[MATERIAL TO PROCESS Boundary: Start]

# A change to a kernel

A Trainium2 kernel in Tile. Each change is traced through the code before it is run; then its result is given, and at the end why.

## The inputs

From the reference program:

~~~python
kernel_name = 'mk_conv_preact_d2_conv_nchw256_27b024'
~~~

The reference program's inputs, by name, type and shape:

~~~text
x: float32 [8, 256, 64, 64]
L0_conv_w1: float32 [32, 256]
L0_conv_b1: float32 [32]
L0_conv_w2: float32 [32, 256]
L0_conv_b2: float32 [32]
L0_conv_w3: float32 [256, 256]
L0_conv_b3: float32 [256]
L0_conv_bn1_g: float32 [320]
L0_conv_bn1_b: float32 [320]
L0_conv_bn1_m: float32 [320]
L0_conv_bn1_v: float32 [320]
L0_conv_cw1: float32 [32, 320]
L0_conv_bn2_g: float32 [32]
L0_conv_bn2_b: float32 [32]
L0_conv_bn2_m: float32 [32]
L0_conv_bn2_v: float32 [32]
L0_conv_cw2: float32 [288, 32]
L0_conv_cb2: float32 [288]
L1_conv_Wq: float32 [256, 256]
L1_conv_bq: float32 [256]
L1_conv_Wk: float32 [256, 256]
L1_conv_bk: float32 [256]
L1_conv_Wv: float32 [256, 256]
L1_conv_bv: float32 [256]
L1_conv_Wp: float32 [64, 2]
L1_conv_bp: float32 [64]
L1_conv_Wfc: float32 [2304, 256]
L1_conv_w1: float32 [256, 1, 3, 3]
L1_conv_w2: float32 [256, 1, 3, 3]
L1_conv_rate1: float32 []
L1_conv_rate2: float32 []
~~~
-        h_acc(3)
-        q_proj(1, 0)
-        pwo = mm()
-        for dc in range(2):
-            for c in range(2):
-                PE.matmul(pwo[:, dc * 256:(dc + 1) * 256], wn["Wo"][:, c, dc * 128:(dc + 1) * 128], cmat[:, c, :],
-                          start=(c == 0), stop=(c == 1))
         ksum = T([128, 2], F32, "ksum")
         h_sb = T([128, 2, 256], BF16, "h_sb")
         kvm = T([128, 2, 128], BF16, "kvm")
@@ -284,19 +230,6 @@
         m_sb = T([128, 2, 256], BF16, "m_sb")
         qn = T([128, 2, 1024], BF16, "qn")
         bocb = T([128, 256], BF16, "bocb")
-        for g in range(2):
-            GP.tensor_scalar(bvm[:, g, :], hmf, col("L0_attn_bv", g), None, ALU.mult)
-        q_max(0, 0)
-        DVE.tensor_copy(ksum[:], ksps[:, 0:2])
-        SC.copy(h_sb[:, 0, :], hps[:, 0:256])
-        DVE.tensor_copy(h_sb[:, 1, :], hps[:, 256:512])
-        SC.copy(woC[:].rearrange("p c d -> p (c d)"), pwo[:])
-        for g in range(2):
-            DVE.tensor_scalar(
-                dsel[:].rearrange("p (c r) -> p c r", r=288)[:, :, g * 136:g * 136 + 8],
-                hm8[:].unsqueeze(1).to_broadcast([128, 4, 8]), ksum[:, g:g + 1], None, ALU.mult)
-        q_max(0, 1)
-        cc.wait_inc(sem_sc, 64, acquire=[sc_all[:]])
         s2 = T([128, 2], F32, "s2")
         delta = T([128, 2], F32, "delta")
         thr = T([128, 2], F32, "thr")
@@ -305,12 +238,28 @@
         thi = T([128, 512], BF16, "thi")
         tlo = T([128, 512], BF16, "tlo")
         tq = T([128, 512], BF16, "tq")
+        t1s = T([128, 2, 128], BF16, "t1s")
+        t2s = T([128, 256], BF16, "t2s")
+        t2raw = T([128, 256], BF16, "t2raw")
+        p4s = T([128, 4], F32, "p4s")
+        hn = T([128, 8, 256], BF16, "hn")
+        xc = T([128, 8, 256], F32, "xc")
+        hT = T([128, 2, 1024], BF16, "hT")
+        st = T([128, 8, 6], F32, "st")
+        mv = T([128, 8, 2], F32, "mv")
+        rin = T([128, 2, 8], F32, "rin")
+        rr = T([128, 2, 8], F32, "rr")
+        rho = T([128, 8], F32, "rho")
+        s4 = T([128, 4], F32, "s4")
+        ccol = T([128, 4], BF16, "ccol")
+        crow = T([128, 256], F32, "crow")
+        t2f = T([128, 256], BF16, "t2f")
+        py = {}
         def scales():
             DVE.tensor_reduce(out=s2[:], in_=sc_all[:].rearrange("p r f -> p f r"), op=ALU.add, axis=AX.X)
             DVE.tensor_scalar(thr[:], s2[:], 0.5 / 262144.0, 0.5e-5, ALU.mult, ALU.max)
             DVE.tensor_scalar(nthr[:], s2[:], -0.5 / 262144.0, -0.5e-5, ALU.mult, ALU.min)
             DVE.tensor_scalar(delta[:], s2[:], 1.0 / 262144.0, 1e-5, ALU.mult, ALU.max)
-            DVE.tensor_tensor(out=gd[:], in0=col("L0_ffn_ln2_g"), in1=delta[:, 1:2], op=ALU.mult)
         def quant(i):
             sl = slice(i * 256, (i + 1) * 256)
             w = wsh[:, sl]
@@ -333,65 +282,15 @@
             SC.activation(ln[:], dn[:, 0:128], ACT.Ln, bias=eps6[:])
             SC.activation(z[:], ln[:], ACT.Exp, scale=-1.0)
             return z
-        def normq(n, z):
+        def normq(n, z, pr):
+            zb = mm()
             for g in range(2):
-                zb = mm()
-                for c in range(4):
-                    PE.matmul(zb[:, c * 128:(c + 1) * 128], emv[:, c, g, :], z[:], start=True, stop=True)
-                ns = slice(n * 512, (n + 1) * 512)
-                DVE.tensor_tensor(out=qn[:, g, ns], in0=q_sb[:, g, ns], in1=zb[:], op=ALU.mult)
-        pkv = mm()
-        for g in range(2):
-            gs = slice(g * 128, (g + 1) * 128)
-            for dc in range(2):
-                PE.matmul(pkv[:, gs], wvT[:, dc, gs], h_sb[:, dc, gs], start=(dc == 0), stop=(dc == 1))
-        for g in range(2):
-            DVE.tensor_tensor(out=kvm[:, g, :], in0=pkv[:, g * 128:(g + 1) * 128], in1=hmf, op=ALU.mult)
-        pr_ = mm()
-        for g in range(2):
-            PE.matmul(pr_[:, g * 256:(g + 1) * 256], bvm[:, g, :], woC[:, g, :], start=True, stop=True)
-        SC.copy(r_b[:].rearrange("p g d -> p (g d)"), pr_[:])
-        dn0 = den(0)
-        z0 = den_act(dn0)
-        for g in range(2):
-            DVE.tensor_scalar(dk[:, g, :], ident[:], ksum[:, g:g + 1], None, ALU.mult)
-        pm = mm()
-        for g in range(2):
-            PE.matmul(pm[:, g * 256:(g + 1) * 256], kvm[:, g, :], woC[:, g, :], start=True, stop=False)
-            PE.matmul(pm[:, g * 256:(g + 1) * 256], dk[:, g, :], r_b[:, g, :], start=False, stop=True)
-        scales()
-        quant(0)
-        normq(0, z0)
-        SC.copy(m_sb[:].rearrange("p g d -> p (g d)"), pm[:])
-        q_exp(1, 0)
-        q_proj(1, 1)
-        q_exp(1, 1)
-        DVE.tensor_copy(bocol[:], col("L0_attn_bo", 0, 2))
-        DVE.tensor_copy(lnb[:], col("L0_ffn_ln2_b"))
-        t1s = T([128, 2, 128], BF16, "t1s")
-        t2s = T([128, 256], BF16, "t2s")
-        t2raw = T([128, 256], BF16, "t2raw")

[MATERIAL TO PROCESS Boundary: End]

**EXERCISE AIM**
All lines above containing the string "activation": copy each one.

**TASK OUTPUT**
             SC.activation(ln[:], dn[:, 0:128], ACT.Ln, bias=eps6[:])
             SC.activation(z[:], ln[:], ACT.Exp, scale=-1.0)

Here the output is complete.